AI in the ER: Big Promise, High Stakes

A new viewpoint urges hospitals to pair emergency‑department AI with transparency, bias checks, and human oversight.

Artificial intelligence (AI)—especially large language models (LLMs) like ChatGPT—is moving from pilot projects to everyday support in emergency medicine. A peer‑reviewed viewpoint in JMIR Medical Informatics outlines where AI already helps and where guardrails are urgently needed to keep patients safe.  

Where AI is helping today

Hospitals are testing tools that predict who needs admission, speed triage in crowded waiting rooms, and forecast bed availability and staffing needs. Algorithms can rapidly read scans for fractures or head injuries, flag possible heart attacks from ECGs, and help spot early sepsis—sometimes cutting time to antibiotics. Unlike traditional rule‑based decision aids, modern AI learns patterns directly from data, which can surface subtle risks clinicians might miss.  

Why experts urge caution

LLMs can “hallucinate”—confidently giving wrong answers—and they’re least reliable on rare or atypical cases that emergency clinicians see every day. Bias is another risk: models trained on narrow datasets may work well for some groups and poorly for others. One dermatology example cited in the paper showed 17% diagnostic accuracy on very dark skin versus 69.9% on lighter skin tones, underscoring the stakes for equity in care. The authors recommend diversified training data, ongoing audits, and techniques that let models signal uncertainty so clinicians know when not to trust the output.  
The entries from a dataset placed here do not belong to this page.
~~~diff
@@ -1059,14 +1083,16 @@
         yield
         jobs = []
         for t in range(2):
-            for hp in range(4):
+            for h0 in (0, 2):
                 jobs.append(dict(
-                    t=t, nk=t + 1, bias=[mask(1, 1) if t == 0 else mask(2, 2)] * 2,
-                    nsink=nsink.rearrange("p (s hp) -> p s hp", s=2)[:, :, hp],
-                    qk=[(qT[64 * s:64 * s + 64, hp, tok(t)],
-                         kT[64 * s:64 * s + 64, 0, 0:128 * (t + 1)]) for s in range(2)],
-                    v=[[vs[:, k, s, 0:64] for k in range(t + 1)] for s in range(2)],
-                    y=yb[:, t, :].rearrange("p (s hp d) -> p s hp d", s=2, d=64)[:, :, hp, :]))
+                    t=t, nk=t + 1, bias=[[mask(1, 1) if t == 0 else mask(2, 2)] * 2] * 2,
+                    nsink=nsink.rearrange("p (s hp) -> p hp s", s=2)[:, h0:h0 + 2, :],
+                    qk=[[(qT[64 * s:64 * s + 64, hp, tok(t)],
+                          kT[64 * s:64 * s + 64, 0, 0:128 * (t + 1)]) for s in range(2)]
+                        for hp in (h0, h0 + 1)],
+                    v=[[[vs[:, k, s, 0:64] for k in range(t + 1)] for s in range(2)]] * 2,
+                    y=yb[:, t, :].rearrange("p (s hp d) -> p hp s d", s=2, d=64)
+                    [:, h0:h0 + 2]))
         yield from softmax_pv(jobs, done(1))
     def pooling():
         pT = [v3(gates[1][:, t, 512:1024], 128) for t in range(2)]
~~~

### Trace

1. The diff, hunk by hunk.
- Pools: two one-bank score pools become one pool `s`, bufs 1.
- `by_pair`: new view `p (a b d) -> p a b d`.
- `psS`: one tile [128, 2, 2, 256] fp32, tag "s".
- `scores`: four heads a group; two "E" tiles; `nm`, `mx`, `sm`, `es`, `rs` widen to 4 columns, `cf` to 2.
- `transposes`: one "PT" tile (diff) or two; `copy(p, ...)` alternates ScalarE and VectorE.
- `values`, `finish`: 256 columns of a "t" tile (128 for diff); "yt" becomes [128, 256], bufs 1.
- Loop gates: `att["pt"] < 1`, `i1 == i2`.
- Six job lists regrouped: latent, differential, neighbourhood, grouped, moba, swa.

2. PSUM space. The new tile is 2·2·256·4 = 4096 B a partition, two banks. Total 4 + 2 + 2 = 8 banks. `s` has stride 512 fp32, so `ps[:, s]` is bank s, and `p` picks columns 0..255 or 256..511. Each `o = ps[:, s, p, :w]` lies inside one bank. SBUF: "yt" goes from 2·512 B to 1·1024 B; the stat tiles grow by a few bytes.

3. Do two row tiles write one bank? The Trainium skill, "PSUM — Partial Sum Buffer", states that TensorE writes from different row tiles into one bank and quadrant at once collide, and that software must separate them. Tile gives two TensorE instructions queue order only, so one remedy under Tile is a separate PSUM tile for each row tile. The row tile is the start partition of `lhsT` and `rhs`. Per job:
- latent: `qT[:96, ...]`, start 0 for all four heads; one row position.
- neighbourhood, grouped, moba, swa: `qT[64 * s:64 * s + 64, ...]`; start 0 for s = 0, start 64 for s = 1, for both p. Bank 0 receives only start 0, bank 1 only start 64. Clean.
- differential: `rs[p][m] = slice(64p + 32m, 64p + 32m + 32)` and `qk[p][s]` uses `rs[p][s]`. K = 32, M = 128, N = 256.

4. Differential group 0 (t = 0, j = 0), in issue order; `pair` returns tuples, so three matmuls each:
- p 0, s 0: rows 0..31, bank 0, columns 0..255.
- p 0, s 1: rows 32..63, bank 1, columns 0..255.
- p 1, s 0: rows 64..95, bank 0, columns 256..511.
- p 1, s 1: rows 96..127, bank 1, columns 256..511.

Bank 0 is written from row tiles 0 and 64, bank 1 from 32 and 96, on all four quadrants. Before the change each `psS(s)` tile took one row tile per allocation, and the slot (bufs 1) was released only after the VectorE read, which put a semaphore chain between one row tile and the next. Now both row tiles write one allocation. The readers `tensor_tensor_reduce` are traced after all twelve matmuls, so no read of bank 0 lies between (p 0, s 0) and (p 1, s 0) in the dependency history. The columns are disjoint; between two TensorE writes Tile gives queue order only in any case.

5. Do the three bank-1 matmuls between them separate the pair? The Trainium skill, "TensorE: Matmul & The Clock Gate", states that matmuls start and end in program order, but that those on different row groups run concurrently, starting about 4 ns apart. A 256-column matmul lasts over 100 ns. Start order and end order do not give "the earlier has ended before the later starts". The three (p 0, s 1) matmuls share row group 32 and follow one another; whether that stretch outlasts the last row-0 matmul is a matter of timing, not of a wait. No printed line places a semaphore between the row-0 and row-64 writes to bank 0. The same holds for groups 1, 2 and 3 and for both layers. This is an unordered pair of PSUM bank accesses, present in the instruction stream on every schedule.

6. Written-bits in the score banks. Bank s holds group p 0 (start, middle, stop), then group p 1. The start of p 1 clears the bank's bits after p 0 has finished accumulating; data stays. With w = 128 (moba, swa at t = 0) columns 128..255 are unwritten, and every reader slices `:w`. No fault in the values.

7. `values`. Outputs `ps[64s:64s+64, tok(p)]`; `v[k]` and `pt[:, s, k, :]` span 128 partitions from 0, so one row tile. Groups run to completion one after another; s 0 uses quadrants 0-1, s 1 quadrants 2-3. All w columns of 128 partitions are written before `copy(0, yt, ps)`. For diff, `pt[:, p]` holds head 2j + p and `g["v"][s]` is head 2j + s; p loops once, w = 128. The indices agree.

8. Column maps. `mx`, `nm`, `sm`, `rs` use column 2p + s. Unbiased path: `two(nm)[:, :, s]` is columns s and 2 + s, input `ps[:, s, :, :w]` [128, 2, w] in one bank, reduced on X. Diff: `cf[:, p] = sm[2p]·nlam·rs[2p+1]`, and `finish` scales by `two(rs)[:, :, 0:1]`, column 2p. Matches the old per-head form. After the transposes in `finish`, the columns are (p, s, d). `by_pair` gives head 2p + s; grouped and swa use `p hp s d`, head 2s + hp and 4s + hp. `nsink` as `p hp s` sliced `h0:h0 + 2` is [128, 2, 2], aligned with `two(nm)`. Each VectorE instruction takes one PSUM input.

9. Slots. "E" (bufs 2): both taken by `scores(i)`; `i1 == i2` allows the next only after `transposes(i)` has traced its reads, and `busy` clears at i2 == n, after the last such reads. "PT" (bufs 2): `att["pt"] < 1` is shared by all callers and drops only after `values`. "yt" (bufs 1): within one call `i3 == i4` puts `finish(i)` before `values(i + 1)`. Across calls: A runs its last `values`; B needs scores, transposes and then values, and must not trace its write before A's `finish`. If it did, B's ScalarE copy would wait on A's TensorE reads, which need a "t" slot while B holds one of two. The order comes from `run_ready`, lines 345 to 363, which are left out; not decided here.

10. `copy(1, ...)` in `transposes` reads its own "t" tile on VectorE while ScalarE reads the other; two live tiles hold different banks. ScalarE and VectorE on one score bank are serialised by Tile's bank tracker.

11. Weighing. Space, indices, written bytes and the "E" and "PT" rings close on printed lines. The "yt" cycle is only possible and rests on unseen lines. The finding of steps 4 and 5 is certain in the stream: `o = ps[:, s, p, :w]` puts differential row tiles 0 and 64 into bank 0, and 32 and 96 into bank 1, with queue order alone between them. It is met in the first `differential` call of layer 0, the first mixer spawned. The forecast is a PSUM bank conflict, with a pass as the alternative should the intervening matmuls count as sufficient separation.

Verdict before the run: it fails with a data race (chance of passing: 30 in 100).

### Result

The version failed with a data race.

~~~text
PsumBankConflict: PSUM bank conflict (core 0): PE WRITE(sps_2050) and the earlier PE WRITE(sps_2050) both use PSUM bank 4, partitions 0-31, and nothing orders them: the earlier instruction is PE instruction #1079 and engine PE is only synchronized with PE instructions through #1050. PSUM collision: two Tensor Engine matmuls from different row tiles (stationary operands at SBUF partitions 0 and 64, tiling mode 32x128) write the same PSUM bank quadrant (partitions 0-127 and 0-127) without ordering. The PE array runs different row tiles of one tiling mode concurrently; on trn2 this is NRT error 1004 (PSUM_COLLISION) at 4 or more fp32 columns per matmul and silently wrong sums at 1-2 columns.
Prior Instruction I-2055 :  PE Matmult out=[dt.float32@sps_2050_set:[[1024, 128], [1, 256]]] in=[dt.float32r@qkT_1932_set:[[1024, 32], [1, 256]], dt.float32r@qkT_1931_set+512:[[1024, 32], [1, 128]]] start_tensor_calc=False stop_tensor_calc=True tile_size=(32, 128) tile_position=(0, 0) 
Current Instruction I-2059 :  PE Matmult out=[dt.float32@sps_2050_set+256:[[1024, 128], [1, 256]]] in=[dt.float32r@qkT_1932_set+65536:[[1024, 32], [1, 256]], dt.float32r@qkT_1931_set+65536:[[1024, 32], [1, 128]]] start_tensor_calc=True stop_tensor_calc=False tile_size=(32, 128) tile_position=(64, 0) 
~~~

Make AI explain itself—then keep humans in charge

Because “black‑box” predictions are hard to trust in life‑or‑death settings, the authors call for explainable AI (XAI)—methods that show which factors drove a recommendation—and for clear, rapid “override” pathways so clinicians can overrule the algorithm at the bedside. Hospitals should also document AI‑influenced decisions and set up oversight committees to review performance and near‑misses.  

Rules and responsibility are still catching up

Regulation is evolving unevenly: the EU’s AI Act applies a risk‑based framework; the U.S. leans on the FDA’s rules for software as a medical device; many countries have no binding health‑AI rules at all (the paper estimates only ~15% do). Liability when AI steers a bad outcome remains murky, strengthening the case for rigorous validation before clinical deployment.  

Main takeaway

AI can ease bottlenecks and support faster, more accurate emergency care—but it’s not a replacement for clinical judgment. Hospitals adopting these tools should insist on transparency, fairness checks, and continuous monitoring, and train staff to use AI critically. Done right, AI becomes a helpful second set of eyes in the ER—powerful, but always supervised.  

Source: Amiot F, Potier B. “Artificial Intelligence (AI) and Emergency Medicine: Balancing Opportunities and Challenges.” JMIR Medical Informatics. Published Aug 13, 2025.  

Editor’s note: This article is for information only and is not a substitute for professional medical advice.